This is simply not as easy as you make it out to be. Installing dozens of services from the OS, is inherently creating a nest of dependencies which is hard to explicitly reproduce on other systems.
Whereas Docker provides explicit isolated environments for each service so it's far easier to reproduce on other systems. This appeals to me for cloud environments but Docker on the desktop might be a bit too far for me...
Yes, isolation is a big win. It means I can update the “os” each service resides on independently of each other, so I don’t have to tackle 10 upgrades at once.
It also removes attack vectors and weirdness that happens when a package sees optional dependencies on the system. I.e,, if I need ldap for one thing, I don't have services in other containers trying to work with ldap.
Now every time a package in Alpine gets an update you have to update all 10 containers. Because you will have no way of knowing if that package impacts the security of the service running in that container.
Yes, most docker enthusiasts don't do this. They run a bunch of containers full of security holes.
I expect this to become a hot topic as soon as we will start witnessing data breaches that have outdated containers as their source.
> Now every time a package in Alpine gets an update you have to update all 10 containers. Because you will have no way of knowing if that package impacts the security of the service running in that container.
That's pretty much the baseline when dealing with any software system, whether it's a bare metal install of a distro, a distro running on a VM, or software running in a container.
> Now every time a package in Alpine gets an update you have to update all 10 containers.
All it takes is inheriting the latest version of an image and running docker build prior to redeploying.
I mean, this stuff is handled automatically by any CI/CD pipeline.
If you don't carr about running reproducible containers you can also sh into a container and upgrade it yourself.
Do you also complain about package managers such as deb or rpm because most debian and redhat users run a bunch of software full of security holes?
Software updates is not a container issue. It is a software deployment issue. I mean, when you complain about keeping packages updated you are in fact complaining about the OS running on the base image.
That's pretty much the baseline when dealing
with any software system
Exactly. And now instead of one system, he has 11.
All it takes is inheriting the latest
version of an image
He is not using "an image". From the article: "After the Alpine Linux 3.9.1 release I noticed the official Docker images had not been updated so I built my own."
I mean, this stuff is handled
automatically by any CI/CD pipeline.
He has not describe any CI/CD pipeline involved in his infrastructure. Yet another aspect he has to build.

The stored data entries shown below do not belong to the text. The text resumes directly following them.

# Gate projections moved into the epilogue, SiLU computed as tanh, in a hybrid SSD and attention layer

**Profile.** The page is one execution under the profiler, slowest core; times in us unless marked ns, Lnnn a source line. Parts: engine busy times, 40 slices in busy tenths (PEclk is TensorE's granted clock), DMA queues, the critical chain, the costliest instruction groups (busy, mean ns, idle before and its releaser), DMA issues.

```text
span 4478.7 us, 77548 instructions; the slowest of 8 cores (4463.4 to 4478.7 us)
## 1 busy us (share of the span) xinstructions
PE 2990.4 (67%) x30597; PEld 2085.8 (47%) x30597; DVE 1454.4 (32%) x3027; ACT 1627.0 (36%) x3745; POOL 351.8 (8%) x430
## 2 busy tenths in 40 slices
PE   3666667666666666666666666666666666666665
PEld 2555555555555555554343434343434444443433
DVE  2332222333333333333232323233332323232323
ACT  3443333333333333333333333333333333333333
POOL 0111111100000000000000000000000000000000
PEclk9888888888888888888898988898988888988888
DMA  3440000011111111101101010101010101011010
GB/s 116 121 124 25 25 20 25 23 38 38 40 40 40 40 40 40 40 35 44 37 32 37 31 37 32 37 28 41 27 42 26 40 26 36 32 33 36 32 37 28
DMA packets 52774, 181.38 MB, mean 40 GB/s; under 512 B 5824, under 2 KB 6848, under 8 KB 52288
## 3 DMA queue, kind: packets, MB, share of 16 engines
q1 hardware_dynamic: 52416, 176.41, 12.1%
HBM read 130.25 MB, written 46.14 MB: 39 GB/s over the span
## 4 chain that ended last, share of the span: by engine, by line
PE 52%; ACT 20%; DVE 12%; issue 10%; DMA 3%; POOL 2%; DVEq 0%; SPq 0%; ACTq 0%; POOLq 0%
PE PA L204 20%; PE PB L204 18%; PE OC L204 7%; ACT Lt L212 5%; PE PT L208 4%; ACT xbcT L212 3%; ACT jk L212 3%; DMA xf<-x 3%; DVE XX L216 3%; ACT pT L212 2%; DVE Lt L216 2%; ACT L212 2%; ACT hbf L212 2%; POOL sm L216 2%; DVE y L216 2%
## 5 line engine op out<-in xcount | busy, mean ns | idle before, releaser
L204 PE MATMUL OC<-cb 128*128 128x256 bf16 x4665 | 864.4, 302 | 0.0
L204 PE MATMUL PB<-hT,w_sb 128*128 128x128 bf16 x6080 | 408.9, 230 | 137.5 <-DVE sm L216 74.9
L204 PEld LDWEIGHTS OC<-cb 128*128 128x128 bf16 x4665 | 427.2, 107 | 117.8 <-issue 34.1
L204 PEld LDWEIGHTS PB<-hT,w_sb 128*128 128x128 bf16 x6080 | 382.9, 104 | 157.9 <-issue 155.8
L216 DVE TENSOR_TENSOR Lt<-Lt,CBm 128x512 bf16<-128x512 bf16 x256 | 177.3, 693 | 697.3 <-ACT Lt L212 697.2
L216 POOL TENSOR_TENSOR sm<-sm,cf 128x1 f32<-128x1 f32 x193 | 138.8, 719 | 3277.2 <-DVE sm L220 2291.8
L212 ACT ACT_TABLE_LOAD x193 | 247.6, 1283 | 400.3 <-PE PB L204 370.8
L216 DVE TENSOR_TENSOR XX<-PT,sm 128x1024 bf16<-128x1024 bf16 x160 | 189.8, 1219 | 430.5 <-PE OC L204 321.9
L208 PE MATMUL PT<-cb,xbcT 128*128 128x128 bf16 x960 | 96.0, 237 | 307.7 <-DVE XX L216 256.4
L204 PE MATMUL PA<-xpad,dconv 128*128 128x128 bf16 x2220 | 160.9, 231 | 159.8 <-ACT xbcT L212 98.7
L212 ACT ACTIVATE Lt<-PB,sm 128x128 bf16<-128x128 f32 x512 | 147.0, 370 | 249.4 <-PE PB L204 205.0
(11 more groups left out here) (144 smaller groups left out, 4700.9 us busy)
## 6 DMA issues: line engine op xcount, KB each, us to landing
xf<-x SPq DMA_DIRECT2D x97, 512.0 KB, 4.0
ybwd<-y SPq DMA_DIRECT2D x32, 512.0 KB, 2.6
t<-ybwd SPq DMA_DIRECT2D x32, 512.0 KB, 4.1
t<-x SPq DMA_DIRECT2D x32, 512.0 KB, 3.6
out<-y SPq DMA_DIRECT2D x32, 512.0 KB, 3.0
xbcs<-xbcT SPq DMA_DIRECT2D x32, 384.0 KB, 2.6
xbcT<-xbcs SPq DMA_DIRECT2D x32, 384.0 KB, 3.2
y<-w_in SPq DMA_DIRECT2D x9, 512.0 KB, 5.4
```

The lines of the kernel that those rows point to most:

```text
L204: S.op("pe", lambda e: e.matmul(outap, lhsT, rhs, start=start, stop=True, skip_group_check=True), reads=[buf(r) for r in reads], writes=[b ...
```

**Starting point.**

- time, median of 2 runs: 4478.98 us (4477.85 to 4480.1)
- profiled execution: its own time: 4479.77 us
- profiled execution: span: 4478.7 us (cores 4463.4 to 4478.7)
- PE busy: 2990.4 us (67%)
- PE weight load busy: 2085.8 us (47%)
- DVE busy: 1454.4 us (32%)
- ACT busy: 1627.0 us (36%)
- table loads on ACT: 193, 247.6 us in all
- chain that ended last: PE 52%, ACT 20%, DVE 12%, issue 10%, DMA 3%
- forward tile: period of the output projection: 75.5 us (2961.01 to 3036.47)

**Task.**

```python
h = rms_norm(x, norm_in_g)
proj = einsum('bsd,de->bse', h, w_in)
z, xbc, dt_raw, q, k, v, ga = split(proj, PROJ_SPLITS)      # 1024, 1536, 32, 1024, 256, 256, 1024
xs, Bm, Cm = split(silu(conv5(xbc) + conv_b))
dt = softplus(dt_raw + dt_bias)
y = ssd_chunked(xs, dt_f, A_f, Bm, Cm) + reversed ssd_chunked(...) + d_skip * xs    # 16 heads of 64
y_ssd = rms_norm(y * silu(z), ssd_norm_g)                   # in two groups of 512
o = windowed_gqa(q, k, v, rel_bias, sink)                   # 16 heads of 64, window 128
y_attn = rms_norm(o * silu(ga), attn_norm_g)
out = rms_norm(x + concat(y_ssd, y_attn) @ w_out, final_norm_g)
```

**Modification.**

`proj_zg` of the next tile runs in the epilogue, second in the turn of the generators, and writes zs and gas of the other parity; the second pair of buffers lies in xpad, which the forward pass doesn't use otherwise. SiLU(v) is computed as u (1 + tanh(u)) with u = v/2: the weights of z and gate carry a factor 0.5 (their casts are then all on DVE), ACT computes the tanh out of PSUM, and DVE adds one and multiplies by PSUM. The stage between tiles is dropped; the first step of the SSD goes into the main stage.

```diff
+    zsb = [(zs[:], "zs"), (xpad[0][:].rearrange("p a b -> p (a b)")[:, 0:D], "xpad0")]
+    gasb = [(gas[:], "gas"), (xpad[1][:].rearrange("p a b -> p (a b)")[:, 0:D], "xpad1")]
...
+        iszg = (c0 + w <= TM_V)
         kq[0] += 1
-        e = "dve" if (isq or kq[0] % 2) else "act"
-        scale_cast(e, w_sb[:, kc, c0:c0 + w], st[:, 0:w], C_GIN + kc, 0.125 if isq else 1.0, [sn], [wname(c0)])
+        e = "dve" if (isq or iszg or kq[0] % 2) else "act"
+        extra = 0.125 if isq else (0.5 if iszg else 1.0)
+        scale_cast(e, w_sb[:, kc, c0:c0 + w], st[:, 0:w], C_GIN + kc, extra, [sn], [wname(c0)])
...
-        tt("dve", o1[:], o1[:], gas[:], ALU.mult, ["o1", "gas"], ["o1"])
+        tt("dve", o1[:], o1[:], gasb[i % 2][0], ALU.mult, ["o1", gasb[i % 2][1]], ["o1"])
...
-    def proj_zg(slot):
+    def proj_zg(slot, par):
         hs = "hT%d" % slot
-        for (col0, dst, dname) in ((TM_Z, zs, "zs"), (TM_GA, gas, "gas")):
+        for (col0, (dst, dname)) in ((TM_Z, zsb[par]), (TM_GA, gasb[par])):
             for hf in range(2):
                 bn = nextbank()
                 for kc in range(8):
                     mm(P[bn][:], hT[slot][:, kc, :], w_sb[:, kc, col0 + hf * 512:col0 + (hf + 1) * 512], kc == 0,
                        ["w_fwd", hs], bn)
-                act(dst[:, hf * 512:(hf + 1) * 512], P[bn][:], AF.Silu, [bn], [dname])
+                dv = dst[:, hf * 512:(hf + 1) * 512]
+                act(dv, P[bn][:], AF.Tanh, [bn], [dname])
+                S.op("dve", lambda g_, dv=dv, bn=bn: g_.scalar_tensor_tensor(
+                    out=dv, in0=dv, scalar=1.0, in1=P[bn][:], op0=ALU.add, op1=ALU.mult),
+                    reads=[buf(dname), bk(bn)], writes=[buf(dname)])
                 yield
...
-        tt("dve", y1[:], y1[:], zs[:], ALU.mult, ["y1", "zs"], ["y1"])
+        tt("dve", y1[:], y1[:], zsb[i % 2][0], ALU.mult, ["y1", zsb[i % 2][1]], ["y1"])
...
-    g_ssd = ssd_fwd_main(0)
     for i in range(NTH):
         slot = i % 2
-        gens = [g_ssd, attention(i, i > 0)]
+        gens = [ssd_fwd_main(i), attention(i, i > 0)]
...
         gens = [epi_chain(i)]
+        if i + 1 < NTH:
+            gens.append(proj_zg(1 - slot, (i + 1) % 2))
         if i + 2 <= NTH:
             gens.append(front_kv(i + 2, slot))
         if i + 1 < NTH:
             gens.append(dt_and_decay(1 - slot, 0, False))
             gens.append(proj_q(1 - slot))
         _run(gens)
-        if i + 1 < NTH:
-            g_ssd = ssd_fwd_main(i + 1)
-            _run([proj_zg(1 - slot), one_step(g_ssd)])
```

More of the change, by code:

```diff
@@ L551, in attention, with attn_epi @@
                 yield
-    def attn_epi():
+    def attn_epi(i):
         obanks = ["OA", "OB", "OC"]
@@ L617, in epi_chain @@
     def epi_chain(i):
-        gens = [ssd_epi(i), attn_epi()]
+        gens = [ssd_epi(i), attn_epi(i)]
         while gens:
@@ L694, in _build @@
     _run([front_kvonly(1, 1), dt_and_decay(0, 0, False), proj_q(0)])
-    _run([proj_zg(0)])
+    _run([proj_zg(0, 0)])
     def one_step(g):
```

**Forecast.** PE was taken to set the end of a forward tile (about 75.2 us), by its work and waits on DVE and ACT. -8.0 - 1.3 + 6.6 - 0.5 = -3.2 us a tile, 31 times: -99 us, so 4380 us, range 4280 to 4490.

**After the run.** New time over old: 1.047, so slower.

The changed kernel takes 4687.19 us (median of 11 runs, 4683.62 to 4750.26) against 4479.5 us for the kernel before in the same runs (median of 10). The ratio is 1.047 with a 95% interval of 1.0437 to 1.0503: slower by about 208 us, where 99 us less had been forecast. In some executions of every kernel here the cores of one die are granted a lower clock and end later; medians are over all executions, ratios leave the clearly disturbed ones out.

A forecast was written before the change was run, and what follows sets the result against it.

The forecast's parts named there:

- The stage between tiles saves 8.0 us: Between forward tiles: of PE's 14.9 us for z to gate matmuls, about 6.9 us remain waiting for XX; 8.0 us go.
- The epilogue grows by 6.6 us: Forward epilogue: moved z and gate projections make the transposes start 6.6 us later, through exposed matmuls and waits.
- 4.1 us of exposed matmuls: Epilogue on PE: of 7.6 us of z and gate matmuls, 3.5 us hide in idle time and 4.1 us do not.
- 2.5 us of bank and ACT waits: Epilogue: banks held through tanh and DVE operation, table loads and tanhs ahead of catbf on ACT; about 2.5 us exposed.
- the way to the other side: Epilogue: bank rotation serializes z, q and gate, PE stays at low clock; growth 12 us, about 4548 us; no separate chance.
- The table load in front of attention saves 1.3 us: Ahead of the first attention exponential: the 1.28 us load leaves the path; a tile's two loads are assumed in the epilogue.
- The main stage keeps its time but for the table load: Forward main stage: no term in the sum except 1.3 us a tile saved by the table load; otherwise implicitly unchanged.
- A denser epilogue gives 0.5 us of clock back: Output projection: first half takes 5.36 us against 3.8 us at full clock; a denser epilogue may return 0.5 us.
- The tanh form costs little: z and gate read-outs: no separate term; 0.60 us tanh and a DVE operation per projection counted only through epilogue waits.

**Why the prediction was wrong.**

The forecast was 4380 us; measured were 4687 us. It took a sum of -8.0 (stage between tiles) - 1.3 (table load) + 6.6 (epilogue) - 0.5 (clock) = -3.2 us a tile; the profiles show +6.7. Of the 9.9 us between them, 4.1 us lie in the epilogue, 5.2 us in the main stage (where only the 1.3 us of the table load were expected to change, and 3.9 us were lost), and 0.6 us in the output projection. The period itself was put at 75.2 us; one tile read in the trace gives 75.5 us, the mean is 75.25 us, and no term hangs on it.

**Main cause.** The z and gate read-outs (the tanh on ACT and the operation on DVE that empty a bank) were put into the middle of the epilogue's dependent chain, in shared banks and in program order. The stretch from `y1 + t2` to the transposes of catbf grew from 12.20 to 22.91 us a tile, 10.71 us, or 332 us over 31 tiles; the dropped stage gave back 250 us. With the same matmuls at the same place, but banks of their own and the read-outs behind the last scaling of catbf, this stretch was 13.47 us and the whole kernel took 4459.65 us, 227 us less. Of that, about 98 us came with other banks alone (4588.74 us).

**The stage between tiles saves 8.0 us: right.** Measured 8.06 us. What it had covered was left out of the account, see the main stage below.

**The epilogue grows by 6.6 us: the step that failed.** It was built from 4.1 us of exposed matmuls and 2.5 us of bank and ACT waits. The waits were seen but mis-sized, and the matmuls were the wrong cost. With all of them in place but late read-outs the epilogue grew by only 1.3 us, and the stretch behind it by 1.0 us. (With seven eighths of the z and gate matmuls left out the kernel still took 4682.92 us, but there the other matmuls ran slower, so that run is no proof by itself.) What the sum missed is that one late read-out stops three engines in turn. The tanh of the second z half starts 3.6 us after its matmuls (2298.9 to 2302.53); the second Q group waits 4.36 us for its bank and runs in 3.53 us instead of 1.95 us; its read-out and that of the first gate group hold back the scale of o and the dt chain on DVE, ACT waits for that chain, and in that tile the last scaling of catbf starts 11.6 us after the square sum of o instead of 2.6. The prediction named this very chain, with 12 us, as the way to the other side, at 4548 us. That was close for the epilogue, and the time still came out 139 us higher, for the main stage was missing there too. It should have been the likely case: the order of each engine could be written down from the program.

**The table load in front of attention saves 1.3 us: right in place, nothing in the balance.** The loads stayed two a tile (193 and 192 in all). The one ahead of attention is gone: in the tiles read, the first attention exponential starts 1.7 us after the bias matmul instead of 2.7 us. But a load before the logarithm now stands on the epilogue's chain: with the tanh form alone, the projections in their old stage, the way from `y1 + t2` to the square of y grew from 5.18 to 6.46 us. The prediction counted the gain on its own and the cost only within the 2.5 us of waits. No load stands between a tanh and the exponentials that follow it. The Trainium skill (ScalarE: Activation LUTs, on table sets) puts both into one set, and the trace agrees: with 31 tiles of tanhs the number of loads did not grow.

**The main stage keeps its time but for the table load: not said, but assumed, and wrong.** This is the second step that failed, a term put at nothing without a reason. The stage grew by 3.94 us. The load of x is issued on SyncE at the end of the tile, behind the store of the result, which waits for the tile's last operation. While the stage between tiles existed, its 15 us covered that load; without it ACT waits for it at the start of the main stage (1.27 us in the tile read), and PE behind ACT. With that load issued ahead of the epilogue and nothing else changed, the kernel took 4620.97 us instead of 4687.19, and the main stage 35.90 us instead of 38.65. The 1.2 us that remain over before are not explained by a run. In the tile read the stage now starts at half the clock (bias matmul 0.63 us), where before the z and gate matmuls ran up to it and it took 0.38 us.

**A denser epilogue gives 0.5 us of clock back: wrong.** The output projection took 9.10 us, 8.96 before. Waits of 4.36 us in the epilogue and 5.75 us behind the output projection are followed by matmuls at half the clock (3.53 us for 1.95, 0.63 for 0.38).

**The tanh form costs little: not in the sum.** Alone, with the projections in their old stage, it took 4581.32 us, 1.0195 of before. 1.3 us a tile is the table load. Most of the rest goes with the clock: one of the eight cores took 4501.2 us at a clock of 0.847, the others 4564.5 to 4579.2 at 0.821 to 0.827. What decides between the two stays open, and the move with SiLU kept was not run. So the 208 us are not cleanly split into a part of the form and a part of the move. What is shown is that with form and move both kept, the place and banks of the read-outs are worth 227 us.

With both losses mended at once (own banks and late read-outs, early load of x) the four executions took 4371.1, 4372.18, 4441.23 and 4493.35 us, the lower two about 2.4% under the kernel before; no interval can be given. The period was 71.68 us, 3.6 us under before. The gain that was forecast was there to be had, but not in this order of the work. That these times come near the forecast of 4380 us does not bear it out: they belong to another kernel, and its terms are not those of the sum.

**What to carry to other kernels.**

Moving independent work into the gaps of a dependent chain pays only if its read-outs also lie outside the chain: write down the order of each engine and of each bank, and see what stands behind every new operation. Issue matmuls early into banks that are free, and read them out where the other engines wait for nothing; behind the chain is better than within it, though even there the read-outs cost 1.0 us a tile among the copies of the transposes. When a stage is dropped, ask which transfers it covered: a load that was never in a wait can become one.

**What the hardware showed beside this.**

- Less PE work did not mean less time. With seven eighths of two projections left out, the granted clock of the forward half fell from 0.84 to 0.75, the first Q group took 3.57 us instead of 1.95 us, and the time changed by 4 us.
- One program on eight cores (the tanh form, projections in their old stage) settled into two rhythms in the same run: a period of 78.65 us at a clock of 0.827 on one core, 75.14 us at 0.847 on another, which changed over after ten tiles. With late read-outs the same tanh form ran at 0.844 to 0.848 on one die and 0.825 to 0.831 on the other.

you can also sh into a container
and upgrade it yourself
> He was "building Docker images for each of the services". So not a single one. 10 of them.
10 services, 10 installers, 10 installations.

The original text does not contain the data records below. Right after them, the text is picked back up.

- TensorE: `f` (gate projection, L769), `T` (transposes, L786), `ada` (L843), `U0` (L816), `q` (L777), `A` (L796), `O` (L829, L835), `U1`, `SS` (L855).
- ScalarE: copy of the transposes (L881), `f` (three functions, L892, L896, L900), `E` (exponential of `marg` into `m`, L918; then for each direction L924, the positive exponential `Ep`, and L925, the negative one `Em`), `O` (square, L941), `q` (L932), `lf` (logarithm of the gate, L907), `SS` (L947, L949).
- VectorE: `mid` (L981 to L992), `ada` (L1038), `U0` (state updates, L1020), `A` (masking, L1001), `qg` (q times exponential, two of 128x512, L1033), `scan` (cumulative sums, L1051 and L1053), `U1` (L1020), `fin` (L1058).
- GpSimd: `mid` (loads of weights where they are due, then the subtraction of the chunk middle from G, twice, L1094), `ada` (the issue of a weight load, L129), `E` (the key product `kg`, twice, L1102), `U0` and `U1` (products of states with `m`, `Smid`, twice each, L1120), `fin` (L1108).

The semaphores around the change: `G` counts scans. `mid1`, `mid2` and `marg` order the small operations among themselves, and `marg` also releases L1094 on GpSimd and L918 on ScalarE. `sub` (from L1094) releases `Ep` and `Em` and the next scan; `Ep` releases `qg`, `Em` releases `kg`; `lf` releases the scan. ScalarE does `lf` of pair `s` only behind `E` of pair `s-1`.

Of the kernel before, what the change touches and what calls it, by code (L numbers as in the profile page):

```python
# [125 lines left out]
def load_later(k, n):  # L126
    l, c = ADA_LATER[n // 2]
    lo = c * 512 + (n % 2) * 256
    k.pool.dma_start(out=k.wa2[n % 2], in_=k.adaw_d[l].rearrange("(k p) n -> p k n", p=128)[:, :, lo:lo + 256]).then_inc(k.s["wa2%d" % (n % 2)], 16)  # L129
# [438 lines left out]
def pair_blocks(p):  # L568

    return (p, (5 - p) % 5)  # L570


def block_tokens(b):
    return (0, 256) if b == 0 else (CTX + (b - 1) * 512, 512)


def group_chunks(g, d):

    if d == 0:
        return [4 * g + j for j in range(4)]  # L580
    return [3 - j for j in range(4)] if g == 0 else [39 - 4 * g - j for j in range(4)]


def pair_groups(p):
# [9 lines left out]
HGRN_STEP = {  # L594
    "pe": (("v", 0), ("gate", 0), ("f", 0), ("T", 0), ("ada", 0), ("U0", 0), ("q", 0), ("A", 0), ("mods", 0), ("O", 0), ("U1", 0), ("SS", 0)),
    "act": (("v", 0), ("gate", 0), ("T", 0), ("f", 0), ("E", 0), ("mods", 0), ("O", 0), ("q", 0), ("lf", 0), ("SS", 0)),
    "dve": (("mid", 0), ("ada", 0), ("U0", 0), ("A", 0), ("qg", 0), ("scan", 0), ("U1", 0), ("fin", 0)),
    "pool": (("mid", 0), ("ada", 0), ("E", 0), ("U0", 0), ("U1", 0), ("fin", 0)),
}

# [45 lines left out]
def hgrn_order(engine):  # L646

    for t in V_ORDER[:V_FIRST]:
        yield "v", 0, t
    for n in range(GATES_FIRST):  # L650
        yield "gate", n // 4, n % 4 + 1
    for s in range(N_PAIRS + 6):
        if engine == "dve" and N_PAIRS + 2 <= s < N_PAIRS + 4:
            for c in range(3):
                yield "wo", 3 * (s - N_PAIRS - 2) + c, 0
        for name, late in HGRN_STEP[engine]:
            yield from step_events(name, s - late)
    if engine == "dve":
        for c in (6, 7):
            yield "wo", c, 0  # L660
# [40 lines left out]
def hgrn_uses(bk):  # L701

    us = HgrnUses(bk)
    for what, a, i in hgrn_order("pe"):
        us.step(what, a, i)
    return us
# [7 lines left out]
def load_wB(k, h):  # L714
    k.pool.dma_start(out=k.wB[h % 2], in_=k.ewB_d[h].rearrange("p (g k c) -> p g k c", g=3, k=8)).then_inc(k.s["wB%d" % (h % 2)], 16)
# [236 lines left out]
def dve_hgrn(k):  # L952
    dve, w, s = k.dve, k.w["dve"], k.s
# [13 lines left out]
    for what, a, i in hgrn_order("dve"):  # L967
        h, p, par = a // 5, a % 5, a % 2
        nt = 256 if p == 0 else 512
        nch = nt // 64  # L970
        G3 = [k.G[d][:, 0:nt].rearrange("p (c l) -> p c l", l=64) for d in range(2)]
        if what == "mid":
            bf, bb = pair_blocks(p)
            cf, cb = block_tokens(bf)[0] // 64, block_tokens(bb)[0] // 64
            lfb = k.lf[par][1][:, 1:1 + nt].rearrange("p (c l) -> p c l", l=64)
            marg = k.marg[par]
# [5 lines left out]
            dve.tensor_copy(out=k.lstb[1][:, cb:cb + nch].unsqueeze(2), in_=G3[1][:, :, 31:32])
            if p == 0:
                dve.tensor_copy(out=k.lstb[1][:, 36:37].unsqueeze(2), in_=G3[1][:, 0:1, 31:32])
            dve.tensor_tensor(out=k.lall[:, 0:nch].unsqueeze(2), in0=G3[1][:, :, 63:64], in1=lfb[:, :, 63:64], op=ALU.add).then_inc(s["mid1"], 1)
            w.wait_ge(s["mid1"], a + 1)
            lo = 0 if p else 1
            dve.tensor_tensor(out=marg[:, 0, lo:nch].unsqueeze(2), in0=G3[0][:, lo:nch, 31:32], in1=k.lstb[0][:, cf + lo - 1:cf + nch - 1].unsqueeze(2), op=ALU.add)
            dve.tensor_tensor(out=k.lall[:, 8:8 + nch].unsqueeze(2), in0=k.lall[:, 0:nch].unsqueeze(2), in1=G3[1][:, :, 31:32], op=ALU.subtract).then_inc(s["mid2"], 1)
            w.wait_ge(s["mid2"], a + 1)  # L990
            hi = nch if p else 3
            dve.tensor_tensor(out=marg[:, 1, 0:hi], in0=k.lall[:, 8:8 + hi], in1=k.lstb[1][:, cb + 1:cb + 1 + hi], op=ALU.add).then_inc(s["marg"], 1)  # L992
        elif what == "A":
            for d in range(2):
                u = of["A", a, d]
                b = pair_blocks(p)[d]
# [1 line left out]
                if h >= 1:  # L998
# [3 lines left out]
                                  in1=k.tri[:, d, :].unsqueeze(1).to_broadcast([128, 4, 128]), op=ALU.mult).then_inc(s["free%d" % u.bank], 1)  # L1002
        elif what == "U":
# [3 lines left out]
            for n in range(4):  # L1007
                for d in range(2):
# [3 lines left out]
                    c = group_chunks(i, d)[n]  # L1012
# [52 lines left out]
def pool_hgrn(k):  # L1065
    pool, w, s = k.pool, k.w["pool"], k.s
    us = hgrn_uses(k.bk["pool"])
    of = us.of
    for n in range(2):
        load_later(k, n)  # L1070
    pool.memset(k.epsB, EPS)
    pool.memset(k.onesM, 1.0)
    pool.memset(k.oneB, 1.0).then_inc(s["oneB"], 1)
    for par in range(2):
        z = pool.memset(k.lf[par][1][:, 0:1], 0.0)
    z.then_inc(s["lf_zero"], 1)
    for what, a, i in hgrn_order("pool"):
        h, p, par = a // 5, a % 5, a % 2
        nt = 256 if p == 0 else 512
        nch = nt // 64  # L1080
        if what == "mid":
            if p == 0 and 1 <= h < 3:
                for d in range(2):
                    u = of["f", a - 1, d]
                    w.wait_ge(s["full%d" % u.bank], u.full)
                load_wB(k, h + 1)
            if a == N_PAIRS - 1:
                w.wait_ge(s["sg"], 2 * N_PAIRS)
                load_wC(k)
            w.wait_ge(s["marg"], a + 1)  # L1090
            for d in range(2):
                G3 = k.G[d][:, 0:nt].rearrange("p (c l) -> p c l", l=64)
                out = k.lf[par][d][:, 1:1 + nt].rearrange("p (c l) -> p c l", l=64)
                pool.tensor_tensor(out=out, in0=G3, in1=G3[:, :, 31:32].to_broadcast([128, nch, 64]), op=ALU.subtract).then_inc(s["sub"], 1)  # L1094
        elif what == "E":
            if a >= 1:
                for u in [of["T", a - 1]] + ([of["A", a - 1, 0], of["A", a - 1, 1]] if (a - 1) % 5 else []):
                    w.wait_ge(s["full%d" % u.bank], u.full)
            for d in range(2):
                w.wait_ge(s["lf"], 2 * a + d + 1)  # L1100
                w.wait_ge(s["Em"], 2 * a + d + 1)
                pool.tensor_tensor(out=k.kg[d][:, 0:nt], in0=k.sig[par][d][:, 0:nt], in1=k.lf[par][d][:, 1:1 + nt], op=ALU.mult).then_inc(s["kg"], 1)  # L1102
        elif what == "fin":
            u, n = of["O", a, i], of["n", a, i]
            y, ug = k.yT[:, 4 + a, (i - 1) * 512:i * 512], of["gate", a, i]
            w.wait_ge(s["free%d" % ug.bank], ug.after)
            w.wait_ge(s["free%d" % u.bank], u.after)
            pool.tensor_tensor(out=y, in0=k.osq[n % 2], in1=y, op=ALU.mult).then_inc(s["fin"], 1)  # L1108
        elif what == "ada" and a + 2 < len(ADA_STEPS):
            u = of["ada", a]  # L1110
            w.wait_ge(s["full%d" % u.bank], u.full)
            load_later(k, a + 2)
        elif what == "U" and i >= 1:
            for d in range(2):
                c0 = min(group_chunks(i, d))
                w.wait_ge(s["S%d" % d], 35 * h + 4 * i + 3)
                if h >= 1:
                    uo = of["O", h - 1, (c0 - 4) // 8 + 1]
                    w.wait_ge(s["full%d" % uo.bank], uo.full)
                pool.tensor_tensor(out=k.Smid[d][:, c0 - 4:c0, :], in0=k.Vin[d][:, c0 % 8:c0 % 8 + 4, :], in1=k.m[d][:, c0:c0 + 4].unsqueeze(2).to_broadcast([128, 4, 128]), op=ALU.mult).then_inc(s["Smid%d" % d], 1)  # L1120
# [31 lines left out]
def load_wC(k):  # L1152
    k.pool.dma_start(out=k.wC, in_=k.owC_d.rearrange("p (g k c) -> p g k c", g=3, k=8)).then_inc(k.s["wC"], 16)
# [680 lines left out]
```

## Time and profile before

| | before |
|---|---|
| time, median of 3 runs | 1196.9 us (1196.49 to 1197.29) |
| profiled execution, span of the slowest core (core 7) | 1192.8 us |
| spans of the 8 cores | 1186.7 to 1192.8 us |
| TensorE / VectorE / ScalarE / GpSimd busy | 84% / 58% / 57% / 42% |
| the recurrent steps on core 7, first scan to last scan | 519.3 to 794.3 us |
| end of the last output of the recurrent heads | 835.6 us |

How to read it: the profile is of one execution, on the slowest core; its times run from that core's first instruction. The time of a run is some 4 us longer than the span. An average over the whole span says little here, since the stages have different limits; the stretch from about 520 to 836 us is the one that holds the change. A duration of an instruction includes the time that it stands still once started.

Where exactly do you see any problem or issue?
> even a single Docker file would not be as simple as a setup script. A setup script on the host OS would install some packages that the host OS will keep up to date. Using a Docker image instead puts the burden on you to keep it up to date.
That's simply wrong on many levels. Yes, a single Dockerfile is as simple (if not simpler) than a setup script. A Dockerfile is a setup script.
And yes, you can update individual containers or even build updated images.
Again, you seem to be commenting on stuff you know nothing about.
> Yes, a single Dockerfile is as simple (if not simpler) than a setup script. A Dockerfile is a setup script.
Sure, but:
a) you have 10 setup scripts rather than 1. This would make sense if you actually wanted to have different dependencies/OS setup/whatever for your 10 services. But if you've decided to standardise on a common baseline set of dependencies for the sake of consistency (which is a valid choice) then why repeat them 10 times over?
b) You have the extra intermediate artifacts of the images which just give you one more thing to get out of date, go wrong, or slow down your process. Rather than run script -> get updated things, it's run script -> generate images and then deploy those images. Sure, it's all automatable, but what's it gaining you for this use case?
If you have a single setup script to build, package and deploy all 10 services, and you can't build and/or deploy each service independently, then you have more important things to worry about than figuring how containers are used in the real world.
Actually, it is, because your criticizing proper deployment strategies, which are not specific to containers, with a usecase that has many technical red flags. You can't simply criticize deployment best practices by giving an blatant anti-pattern as an example. And do note that this has nothing to do with containers at all, because this applies equally well to VM and bare metal deployments.
To have a productive discussion you have to actually engage. If there's really a "blatant anti-pattern" then it shouldn't be so hard to explain what's wrong with it. Your replies so far have been no more substantial than "you're wrong".
You're giving the credit of automation to docker, which isn't where the credit belongs. It's pretty easy to get the same portability and testing without containers (this is what was happening long before docker was launched). Not to say that the OP shouldnt have done it, but I'm kind of tired of seeing the whole portability thing still being put up as if it's only viable with containerised solutions.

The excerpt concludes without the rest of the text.